**Exercise details**
Your task is to restate exactly the lines from the one holding "- In the changed" to the end of the entries below, inclusive.
#### Records supplied
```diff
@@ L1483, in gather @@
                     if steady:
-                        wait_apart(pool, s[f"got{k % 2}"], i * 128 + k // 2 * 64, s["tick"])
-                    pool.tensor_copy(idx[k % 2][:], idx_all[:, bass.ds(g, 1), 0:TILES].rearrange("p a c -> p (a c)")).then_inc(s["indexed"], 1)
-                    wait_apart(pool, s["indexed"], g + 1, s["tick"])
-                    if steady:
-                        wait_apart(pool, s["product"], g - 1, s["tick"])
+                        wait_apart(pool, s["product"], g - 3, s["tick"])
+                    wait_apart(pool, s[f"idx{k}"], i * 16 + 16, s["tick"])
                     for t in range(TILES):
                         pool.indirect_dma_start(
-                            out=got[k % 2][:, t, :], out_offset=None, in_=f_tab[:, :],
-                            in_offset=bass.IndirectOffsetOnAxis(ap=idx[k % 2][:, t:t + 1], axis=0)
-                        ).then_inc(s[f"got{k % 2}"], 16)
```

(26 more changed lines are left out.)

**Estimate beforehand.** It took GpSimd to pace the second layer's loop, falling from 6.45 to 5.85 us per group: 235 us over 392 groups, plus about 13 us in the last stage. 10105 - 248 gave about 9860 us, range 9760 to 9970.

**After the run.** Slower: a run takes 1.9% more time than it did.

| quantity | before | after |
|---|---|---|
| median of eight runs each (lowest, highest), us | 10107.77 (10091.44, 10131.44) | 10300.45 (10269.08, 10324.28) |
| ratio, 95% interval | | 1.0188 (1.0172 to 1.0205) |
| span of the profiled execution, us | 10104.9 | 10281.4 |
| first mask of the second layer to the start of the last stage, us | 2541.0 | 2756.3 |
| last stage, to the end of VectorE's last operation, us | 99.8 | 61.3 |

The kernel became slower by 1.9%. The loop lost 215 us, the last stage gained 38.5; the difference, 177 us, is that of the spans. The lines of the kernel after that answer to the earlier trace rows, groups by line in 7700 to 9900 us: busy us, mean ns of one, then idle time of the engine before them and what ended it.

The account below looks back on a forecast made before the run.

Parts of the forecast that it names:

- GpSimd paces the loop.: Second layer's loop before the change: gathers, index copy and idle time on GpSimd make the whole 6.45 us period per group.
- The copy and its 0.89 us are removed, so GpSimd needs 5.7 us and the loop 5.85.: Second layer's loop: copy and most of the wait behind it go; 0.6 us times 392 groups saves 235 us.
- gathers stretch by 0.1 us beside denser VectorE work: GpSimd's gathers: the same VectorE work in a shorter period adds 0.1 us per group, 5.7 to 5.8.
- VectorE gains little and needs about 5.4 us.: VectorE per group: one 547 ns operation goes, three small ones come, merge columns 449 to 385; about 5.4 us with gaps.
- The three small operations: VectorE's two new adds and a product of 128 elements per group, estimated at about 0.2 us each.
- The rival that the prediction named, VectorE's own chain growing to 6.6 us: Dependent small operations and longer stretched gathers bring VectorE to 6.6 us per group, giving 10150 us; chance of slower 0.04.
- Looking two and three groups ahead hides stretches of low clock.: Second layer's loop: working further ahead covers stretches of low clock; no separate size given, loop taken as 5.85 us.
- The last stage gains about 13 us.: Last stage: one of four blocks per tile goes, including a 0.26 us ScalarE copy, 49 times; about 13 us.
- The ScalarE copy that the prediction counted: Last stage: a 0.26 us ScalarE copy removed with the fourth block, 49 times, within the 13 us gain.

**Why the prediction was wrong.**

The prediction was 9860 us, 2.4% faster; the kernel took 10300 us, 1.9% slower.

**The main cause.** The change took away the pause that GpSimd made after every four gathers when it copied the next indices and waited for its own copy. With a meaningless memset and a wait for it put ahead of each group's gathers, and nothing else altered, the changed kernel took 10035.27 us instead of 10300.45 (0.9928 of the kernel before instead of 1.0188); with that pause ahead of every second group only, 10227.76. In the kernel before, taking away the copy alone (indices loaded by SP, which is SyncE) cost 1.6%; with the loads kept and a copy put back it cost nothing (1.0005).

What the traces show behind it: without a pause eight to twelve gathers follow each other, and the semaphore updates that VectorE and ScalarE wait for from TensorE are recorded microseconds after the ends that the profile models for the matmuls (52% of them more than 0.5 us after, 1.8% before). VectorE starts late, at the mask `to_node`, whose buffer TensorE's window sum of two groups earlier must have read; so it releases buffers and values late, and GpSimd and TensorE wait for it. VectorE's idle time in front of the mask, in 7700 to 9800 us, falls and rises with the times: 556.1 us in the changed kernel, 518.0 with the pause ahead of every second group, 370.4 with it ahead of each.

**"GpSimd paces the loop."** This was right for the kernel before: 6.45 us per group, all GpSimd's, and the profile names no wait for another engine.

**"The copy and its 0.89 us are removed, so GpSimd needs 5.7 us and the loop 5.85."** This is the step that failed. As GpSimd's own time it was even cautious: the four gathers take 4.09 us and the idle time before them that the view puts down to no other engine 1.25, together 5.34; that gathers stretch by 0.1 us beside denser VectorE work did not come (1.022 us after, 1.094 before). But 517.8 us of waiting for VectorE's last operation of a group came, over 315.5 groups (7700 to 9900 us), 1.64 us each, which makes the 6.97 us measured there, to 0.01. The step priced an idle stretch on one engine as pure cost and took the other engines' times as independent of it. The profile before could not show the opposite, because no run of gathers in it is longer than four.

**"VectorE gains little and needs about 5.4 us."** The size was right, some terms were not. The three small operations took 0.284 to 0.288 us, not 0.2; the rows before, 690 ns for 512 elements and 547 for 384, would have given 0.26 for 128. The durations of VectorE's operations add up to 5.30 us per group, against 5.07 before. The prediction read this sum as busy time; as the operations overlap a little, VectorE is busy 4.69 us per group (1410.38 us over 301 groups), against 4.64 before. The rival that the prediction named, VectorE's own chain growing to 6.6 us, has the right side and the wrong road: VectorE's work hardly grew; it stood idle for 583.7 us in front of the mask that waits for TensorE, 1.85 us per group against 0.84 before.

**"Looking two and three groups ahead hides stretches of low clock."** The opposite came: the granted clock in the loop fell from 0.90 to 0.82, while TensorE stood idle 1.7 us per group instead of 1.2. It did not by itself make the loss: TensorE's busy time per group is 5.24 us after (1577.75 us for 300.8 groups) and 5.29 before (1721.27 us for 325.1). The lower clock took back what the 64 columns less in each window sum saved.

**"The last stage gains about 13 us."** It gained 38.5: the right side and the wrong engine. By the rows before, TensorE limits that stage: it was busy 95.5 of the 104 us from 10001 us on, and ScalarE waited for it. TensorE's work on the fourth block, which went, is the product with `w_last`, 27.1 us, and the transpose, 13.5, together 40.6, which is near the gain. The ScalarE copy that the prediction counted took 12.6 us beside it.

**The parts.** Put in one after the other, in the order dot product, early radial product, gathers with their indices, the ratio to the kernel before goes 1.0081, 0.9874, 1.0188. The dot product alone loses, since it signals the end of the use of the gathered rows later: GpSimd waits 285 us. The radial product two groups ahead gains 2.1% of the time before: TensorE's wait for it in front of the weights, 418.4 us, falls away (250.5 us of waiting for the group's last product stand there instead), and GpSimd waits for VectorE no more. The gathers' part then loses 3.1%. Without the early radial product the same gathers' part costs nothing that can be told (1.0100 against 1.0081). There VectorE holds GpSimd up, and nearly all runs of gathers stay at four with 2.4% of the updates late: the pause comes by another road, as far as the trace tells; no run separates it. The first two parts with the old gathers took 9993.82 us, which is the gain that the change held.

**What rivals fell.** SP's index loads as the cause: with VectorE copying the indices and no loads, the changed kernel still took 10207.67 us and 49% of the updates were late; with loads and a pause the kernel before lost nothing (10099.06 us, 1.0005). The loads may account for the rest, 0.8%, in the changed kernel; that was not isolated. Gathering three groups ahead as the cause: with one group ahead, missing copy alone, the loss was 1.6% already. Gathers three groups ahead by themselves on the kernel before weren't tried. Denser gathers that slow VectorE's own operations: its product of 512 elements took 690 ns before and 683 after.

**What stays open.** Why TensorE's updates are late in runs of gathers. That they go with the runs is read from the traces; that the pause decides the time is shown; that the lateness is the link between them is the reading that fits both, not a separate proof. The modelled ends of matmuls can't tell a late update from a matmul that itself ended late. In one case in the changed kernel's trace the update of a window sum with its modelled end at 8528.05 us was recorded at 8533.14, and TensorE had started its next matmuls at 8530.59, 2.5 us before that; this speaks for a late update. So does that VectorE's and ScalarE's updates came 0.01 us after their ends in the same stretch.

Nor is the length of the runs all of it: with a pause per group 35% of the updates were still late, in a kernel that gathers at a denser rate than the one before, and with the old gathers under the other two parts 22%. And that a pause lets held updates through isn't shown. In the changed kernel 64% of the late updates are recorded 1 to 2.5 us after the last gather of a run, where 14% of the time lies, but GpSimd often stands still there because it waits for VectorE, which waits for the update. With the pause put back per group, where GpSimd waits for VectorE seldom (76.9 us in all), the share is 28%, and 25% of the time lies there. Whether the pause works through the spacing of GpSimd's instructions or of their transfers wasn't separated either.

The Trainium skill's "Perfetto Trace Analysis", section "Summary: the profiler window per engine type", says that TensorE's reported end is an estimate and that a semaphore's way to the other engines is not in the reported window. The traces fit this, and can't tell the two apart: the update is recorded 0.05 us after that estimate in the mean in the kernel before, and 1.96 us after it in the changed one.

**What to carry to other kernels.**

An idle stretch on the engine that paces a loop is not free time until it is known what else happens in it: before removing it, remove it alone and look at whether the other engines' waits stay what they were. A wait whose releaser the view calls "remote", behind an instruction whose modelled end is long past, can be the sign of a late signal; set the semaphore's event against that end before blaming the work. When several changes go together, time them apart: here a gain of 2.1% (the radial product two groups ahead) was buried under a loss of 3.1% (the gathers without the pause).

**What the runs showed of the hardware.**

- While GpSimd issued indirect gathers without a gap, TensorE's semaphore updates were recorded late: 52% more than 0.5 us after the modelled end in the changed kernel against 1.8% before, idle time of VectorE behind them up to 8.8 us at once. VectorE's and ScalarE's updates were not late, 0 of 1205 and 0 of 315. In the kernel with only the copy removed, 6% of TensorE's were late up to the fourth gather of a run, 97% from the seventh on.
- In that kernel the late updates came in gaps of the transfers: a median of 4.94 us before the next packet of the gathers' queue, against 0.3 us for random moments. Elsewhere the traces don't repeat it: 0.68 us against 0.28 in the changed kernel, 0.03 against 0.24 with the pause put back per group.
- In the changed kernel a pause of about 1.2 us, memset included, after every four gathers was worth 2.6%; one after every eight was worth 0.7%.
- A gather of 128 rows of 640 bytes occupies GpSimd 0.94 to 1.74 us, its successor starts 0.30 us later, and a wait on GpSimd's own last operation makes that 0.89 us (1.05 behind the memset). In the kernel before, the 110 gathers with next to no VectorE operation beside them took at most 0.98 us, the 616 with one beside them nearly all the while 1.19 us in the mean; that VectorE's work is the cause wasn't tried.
########
**Final answer**
- In the changed kernel a pause of about 1.2 us, memset included, after every four gathers was worth 2.6%; one after every eight was worth 0.7%.
- A gather of 128 rows of 640 bytes occupies GpSimd 0.94 to 1.74 us, its successor starts 0.30 us later, and a wait on GpSimd's own last operation makes that 0.89 us (1.05 behind the memset). In the kernel before, the 110 gathers with next to no VectorE operation beside them took at most 0.98 us, the 616 with one beside them nearly all the while 1.19 us in the mean; that VectorE's work is the cause wasn't tried.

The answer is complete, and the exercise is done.